▶ **DATA LISTING**
=-=-=-=-=
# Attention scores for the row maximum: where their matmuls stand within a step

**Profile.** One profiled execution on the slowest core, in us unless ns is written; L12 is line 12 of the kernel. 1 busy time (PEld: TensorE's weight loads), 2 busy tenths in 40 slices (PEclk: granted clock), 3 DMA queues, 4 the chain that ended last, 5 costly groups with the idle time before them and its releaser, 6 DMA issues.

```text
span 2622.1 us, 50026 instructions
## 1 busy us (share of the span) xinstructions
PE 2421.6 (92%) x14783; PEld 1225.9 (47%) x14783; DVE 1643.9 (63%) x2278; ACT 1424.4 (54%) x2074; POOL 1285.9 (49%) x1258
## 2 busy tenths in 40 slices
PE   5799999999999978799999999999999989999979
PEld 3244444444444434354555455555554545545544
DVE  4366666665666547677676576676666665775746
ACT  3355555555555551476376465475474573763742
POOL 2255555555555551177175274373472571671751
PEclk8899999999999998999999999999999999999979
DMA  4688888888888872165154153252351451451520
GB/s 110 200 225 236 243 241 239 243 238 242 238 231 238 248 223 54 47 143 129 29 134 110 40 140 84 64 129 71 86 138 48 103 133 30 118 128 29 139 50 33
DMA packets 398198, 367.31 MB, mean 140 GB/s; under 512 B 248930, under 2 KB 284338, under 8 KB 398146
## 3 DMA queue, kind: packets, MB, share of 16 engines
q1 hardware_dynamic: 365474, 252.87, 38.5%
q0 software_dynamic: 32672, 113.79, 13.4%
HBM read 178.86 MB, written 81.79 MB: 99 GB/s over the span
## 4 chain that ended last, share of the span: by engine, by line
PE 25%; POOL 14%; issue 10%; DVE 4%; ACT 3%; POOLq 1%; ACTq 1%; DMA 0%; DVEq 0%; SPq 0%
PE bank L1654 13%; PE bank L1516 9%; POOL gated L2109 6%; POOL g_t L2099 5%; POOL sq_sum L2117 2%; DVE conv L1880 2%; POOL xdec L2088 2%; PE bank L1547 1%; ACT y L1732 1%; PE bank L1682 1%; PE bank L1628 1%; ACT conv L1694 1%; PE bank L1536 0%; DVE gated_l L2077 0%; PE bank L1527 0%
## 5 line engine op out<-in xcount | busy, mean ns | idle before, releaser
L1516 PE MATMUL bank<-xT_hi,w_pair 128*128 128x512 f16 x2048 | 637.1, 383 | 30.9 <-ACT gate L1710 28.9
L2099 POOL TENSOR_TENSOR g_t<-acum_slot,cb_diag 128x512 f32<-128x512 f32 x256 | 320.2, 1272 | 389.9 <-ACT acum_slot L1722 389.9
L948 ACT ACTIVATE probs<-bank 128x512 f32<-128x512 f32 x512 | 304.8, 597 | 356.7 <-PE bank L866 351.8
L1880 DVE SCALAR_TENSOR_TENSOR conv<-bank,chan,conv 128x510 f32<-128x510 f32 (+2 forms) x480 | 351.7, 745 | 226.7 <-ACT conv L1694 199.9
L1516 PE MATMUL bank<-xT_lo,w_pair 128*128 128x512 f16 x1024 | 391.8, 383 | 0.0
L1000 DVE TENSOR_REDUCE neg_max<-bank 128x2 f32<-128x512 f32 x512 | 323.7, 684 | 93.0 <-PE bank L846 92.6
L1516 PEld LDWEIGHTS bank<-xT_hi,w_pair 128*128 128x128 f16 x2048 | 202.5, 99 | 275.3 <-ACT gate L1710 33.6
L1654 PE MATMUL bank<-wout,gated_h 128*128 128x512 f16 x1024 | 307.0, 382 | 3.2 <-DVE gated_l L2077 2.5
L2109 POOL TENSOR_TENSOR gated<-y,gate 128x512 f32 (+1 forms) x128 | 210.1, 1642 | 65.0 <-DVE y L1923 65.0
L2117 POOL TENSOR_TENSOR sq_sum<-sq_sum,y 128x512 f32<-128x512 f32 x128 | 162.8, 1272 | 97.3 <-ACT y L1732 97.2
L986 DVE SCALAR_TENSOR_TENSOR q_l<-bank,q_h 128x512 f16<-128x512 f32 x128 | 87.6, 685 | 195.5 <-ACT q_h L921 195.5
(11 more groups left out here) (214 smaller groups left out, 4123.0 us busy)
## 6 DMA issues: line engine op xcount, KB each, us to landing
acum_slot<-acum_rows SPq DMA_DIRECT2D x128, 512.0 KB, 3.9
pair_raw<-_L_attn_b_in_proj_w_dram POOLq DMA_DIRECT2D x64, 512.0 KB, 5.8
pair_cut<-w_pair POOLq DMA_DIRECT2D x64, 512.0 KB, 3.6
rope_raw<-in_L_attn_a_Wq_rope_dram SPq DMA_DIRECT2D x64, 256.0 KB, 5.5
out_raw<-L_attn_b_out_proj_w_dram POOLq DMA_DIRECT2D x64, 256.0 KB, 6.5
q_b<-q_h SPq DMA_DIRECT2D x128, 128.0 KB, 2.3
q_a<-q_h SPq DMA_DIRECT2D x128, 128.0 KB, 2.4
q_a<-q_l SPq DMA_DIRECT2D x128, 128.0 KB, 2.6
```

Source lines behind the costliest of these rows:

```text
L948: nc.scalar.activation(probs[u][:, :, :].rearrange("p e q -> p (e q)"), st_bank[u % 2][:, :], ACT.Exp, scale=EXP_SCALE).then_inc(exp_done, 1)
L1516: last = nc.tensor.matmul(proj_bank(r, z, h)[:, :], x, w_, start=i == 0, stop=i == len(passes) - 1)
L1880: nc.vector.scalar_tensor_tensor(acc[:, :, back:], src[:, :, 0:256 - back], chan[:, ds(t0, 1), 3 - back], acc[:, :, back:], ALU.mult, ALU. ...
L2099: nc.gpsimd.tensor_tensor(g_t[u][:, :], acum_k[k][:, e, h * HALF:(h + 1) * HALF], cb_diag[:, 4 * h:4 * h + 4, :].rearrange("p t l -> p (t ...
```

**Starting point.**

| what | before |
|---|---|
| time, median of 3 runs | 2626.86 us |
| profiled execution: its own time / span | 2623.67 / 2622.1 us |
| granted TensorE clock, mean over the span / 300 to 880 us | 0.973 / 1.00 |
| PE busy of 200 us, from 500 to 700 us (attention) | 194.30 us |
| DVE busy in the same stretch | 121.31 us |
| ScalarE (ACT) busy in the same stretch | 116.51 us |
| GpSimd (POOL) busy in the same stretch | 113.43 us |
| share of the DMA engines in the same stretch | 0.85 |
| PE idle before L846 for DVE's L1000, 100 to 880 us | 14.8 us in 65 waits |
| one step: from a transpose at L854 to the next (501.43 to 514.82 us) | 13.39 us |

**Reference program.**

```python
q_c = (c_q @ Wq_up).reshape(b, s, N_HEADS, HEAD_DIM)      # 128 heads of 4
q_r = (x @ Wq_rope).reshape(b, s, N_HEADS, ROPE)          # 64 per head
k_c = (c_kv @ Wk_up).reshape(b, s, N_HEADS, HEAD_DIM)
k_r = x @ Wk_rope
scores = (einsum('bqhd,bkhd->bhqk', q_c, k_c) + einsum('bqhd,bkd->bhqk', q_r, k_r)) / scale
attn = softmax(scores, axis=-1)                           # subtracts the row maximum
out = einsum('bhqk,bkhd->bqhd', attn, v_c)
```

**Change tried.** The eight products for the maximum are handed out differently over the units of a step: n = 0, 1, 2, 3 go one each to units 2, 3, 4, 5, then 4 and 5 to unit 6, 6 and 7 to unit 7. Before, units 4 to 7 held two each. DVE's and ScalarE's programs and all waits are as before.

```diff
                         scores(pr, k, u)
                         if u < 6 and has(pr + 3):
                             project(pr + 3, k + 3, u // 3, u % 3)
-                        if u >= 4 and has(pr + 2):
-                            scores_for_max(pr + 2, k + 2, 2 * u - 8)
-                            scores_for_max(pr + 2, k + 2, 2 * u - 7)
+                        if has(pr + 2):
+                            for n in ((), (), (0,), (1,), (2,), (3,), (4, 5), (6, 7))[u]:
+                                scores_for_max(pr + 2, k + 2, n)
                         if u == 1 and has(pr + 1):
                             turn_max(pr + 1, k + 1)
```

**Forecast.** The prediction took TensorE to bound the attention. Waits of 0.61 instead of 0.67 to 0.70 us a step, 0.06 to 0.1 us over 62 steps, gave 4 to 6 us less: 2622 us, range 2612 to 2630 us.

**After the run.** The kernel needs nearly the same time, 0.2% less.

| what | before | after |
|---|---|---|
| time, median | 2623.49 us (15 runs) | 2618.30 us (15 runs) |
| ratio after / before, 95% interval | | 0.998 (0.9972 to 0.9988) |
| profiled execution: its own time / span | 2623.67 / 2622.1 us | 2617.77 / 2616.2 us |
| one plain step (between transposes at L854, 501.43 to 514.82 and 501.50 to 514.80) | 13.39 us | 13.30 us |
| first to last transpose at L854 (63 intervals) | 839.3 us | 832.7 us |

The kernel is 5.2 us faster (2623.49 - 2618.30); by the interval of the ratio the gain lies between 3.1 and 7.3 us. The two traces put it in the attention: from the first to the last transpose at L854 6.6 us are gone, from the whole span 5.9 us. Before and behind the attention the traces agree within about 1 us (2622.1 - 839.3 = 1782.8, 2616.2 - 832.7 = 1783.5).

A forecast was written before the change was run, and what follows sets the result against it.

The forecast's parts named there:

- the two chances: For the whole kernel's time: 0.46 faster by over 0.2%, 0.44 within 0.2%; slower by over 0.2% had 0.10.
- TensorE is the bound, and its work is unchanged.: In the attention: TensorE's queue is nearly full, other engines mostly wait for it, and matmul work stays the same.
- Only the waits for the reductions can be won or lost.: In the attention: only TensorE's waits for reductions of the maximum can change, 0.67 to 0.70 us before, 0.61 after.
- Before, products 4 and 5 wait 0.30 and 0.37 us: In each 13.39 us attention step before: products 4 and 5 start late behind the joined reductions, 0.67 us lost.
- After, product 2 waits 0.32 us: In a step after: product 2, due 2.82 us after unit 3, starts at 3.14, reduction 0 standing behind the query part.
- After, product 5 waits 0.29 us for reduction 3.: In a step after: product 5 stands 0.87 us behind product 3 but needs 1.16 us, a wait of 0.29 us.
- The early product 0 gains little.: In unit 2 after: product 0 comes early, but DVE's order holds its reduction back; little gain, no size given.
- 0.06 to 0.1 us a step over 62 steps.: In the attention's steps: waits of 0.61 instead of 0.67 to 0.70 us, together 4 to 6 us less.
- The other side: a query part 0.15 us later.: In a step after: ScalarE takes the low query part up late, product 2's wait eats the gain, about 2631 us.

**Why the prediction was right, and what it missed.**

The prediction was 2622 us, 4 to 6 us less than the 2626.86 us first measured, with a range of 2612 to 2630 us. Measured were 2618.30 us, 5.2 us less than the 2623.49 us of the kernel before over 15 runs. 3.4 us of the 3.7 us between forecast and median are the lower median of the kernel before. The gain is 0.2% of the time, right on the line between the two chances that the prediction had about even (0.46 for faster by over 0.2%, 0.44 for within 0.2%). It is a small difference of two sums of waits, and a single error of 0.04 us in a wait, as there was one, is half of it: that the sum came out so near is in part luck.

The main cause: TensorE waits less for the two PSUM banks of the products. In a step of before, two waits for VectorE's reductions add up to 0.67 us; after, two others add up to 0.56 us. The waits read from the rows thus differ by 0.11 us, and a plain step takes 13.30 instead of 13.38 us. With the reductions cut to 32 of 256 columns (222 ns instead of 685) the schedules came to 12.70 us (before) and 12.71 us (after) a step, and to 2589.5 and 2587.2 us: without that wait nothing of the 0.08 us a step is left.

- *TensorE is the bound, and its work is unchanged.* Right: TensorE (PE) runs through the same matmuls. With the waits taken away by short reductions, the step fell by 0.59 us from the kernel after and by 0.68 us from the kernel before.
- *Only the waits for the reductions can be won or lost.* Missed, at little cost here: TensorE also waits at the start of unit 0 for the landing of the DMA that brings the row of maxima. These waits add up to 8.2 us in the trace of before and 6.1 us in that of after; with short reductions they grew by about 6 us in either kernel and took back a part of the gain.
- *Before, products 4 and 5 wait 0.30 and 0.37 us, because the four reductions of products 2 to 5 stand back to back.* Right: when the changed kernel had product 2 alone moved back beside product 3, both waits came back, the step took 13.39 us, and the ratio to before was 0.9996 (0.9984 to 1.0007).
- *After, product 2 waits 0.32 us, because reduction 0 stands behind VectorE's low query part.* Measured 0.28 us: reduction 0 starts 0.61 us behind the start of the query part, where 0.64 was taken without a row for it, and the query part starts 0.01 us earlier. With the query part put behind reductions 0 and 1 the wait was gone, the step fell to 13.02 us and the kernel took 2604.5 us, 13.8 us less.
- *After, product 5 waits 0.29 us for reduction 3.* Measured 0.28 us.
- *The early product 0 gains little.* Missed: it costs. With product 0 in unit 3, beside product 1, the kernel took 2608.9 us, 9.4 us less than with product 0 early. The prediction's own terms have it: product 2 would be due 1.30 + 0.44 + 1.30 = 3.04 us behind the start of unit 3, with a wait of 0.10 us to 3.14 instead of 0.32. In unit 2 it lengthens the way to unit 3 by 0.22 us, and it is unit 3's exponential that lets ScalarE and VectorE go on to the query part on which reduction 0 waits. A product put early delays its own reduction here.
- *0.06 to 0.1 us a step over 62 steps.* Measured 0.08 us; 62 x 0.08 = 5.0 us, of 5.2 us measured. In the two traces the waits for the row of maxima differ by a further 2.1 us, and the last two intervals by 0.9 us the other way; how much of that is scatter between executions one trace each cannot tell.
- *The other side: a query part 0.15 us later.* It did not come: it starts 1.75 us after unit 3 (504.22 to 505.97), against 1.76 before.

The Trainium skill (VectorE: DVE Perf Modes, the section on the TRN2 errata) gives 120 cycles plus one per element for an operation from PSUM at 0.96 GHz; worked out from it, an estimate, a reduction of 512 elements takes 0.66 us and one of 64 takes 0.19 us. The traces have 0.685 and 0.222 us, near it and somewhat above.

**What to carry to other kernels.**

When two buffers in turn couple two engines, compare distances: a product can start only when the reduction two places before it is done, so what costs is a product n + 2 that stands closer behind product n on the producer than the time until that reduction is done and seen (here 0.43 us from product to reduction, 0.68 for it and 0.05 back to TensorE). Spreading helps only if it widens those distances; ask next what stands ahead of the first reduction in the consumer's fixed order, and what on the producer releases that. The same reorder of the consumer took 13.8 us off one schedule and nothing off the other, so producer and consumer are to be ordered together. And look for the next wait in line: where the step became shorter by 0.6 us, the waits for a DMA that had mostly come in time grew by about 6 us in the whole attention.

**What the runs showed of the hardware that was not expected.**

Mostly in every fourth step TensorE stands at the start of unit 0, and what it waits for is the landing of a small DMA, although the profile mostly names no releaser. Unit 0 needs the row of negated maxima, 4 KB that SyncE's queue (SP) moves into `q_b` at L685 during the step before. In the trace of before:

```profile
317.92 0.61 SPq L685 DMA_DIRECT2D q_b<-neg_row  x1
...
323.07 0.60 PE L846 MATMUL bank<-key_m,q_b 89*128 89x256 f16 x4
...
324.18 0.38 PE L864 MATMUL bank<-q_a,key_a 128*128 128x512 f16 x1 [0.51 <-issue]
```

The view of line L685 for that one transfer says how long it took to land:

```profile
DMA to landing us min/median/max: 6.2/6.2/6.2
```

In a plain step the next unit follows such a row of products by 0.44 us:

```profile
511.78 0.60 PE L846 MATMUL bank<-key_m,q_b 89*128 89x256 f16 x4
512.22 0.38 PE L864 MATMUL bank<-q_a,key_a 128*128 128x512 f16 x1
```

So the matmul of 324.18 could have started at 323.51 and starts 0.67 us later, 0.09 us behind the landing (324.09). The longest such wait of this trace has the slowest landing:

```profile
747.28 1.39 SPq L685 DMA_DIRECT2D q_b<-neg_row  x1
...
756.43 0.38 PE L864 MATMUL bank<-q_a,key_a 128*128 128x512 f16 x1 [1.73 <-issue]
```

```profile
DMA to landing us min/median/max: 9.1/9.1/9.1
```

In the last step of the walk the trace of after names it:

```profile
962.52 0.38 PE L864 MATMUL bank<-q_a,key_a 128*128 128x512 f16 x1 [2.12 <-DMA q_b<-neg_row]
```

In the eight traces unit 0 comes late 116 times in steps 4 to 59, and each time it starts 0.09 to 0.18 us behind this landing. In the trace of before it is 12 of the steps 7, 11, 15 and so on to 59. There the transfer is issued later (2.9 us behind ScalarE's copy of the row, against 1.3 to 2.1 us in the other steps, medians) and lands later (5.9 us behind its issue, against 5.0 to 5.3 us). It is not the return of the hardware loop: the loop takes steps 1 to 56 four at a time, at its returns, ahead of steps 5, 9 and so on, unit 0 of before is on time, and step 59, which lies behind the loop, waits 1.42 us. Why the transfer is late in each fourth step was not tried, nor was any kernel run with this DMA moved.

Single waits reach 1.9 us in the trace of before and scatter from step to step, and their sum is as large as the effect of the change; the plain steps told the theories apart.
=-=-=-=-=
▶ **TASK OBJECTIVE**
For every line of the records that has the word "their" in it, make a copy.

▶ **TASK OUTPUT**
# Attention scores for the row maximum: where their matmuls stand within a step
Single waits reach 1.9 us in the trace of before and scatter from step to step, and their sum is as large as the effect of the change; the plain steps told the theories apart.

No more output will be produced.